● **Task directions**: Give the lines below again exactly, starting with the line that holds "tile = b * QB + t" and going on through the line that holds "# ... lines 1150 to 1154 left out".

● **Dataset items**:
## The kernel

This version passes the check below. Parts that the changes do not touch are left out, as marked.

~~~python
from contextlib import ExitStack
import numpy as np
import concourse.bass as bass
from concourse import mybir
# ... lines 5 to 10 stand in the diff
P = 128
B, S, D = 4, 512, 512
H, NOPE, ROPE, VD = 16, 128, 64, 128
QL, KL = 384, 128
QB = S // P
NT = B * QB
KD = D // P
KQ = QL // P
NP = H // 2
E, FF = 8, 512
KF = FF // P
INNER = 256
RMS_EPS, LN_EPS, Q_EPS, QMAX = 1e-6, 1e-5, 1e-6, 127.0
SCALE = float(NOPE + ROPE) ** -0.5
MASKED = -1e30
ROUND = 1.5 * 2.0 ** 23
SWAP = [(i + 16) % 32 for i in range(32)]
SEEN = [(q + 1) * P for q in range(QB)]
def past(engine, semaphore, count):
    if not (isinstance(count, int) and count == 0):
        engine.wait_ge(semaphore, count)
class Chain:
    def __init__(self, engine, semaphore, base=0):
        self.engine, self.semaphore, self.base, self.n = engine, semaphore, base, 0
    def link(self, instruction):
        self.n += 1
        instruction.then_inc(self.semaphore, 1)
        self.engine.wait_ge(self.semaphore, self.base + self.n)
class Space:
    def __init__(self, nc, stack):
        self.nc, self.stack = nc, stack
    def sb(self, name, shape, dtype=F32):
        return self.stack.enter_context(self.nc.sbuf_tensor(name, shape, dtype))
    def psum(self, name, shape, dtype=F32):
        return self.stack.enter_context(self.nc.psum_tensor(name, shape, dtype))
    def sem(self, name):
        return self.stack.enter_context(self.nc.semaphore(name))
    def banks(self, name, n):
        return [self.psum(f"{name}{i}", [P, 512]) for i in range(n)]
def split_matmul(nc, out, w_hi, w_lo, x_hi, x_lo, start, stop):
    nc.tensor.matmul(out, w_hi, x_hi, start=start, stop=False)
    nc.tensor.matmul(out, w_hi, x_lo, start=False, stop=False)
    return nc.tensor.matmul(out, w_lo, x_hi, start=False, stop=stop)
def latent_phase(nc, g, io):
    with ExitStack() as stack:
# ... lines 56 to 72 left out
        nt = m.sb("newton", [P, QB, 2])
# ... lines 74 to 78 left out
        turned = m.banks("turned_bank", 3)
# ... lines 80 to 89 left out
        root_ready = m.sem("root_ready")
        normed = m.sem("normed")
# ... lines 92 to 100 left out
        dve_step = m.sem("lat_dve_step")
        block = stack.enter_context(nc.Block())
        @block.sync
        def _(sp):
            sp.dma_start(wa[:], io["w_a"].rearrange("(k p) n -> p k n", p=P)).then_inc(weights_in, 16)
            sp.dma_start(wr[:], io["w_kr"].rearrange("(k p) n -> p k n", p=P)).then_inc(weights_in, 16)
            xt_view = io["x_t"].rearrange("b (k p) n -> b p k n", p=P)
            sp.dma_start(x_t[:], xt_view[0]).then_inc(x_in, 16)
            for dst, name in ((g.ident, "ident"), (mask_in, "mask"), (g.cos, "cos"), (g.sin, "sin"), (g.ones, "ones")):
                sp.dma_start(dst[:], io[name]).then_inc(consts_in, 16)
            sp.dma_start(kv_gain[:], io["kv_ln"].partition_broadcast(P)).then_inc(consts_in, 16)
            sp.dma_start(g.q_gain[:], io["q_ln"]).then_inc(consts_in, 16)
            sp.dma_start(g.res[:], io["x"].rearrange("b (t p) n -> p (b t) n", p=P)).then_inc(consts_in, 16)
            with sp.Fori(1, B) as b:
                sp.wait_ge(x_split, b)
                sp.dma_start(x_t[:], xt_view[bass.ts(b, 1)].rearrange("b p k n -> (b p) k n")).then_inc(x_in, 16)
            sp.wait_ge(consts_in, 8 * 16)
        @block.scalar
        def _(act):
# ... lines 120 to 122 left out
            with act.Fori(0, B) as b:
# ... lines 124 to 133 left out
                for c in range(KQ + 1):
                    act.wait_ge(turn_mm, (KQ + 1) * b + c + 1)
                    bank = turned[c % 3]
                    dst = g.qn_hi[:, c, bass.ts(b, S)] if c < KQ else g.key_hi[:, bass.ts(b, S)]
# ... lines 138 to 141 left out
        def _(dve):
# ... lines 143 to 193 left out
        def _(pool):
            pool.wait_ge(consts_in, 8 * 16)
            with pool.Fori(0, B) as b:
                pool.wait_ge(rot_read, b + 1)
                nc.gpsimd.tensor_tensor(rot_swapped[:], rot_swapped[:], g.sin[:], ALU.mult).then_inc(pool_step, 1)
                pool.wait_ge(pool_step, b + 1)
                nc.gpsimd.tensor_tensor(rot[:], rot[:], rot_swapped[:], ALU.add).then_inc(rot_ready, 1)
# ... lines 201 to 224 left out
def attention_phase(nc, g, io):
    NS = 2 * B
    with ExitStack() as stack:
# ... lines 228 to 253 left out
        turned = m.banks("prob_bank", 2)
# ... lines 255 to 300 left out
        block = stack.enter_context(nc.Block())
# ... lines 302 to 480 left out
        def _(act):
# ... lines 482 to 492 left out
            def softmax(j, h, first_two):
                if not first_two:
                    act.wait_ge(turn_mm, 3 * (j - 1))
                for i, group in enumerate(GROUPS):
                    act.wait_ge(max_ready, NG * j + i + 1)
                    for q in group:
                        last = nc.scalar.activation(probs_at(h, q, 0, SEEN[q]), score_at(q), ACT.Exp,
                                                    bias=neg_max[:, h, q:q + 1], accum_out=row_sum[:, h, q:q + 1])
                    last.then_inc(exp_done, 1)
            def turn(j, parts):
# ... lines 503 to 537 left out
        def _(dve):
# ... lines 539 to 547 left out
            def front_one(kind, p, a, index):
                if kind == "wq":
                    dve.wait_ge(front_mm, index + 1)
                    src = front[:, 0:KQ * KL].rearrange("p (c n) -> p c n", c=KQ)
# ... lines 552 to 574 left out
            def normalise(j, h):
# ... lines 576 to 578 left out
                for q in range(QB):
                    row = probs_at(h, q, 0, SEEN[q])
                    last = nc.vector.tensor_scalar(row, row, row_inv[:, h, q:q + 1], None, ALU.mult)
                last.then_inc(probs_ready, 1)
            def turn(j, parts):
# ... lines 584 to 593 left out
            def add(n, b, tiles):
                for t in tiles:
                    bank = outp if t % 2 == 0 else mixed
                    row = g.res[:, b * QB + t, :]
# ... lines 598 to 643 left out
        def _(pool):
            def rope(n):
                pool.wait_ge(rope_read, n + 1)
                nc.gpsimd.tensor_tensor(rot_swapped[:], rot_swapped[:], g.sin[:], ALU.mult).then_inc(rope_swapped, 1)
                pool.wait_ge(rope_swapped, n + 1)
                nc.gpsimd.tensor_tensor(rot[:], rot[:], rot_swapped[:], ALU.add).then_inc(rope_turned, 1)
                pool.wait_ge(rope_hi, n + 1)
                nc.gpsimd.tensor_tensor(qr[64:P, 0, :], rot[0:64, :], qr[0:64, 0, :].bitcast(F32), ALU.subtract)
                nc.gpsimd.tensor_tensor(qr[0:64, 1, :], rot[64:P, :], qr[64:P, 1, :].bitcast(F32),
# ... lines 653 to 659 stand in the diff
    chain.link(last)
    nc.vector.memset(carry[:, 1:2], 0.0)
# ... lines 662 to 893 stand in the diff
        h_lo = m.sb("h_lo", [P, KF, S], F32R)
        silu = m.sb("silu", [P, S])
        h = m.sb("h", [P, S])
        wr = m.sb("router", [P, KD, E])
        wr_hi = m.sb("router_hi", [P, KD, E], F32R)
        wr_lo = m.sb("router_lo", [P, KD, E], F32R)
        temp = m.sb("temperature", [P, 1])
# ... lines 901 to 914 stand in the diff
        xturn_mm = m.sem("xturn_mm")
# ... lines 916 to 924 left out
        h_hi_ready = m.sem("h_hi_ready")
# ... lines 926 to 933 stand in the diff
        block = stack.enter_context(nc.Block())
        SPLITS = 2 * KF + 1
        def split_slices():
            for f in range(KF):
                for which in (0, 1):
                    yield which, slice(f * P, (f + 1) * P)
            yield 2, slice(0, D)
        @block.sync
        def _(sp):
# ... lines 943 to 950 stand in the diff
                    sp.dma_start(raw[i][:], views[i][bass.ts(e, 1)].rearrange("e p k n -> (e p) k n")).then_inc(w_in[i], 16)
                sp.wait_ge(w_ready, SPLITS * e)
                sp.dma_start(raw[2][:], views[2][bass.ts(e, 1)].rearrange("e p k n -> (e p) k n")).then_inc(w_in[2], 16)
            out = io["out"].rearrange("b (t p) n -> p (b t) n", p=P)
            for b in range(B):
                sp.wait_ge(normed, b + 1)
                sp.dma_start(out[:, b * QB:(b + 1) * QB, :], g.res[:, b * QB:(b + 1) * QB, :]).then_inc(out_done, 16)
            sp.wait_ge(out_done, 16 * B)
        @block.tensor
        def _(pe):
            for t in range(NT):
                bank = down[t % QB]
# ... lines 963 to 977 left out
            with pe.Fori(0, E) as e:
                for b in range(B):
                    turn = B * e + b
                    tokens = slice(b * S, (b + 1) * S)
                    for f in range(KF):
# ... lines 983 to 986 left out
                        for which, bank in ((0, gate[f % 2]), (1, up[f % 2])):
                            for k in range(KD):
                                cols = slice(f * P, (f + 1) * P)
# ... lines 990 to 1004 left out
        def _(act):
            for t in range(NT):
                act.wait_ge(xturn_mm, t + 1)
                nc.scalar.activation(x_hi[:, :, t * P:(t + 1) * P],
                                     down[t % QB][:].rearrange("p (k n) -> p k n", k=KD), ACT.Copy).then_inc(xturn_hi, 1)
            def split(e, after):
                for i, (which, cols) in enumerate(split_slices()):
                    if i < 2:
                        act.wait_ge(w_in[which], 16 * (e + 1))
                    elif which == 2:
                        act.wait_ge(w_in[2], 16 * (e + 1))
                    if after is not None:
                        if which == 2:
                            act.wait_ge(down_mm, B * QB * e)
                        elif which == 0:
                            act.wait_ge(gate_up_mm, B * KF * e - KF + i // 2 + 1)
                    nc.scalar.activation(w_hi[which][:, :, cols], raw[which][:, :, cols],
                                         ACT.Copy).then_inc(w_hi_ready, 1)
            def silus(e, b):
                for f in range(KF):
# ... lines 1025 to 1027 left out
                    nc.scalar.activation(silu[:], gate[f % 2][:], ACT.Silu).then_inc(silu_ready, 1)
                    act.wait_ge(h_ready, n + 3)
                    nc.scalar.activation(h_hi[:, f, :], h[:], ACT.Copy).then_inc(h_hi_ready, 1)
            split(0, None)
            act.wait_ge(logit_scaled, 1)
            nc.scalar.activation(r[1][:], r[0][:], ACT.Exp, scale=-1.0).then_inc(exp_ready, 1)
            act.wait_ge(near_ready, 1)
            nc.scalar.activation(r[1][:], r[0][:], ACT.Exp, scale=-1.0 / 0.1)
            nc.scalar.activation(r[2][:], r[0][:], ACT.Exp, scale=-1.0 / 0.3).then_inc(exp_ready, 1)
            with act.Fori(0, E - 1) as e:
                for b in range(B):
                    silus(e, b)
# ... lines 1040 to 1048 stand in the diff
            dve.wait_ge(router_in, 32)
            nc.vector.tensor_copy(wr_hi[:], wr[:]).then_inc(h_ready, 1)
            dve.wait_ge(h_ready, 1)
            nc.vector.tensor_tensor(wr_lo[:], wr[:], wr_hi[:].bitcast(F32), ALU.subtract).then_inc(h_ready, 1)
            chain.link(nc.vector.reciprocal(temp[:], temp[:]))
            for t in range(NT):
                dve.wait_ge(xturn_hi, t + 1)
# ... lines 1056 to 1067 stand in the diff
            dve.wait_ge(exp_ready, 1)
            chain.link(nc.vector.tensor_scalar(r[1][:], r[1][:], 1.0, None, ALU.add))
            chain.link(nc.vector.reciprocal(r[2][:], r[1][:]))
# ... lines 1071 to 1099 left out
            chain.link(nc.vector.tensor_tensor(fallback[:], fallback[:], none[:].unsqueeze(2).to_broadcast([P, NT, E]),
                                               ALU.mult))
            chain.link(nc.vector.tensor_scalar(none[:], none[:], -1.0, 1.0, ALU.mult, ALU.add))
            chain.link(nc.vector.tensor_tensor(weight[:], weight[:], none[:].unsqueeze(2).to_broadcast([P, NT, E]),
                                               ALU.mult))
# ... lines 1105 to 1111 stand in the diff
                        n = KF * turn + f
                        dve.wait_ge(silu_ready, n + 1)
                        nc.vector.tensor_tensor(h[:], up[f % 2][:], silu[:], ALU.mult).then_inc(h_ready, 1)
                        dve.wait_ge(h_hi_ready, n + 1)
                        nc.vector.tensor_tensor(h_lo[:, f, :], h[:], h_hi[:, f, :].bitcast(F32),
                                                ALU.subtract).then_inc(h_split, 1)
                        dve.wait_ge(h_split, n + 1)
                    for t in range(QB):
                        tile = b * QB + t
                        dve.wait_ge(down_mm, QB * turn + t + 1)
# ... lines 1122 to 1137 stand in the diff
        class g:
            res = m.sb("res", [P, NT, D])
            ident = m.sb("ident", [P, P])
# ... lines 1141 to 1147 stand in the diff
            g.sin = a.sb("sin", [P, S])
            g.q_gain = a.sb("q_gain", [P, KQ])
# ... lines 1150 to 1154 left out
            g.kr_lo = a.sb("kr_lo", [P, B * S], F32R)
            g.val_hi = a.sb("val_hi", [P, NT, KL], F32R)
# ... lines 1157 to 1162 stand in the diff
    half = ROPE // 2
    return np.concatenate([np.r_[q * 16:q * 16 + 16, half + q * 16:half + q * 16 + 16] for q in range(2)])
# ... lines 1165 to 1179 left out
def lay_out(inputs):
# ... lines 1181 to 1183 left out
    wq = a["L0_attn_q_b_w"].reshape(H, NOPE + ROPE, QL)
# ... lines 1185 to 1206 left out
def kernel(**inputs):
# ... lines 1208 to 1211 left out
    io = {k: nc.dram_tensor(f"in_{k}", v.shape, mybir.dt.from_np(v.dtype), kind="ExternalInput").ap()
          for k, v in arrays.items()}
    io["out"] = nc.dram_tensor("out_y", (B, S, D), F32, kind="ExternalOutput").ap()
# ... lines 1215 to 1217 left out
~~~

● **Expected output**:
                        tile = b * QB + t
                        dve.wait_ge(down_mm, QB * turn + t + 1)
# ... lines 1122 to 1137 stand in the diff
        class g:
            res = m.sb("res", [P, NT, D])
            ident = m.sb("ident", [P, P])
# ... lines 1141 to 1147 stand in the diff
            g.sin = a.sb("sin", [P, S])
            g.q_gain = a.sb("q_gain", [P, KQ])
# ... lines 1150 to 1154 left out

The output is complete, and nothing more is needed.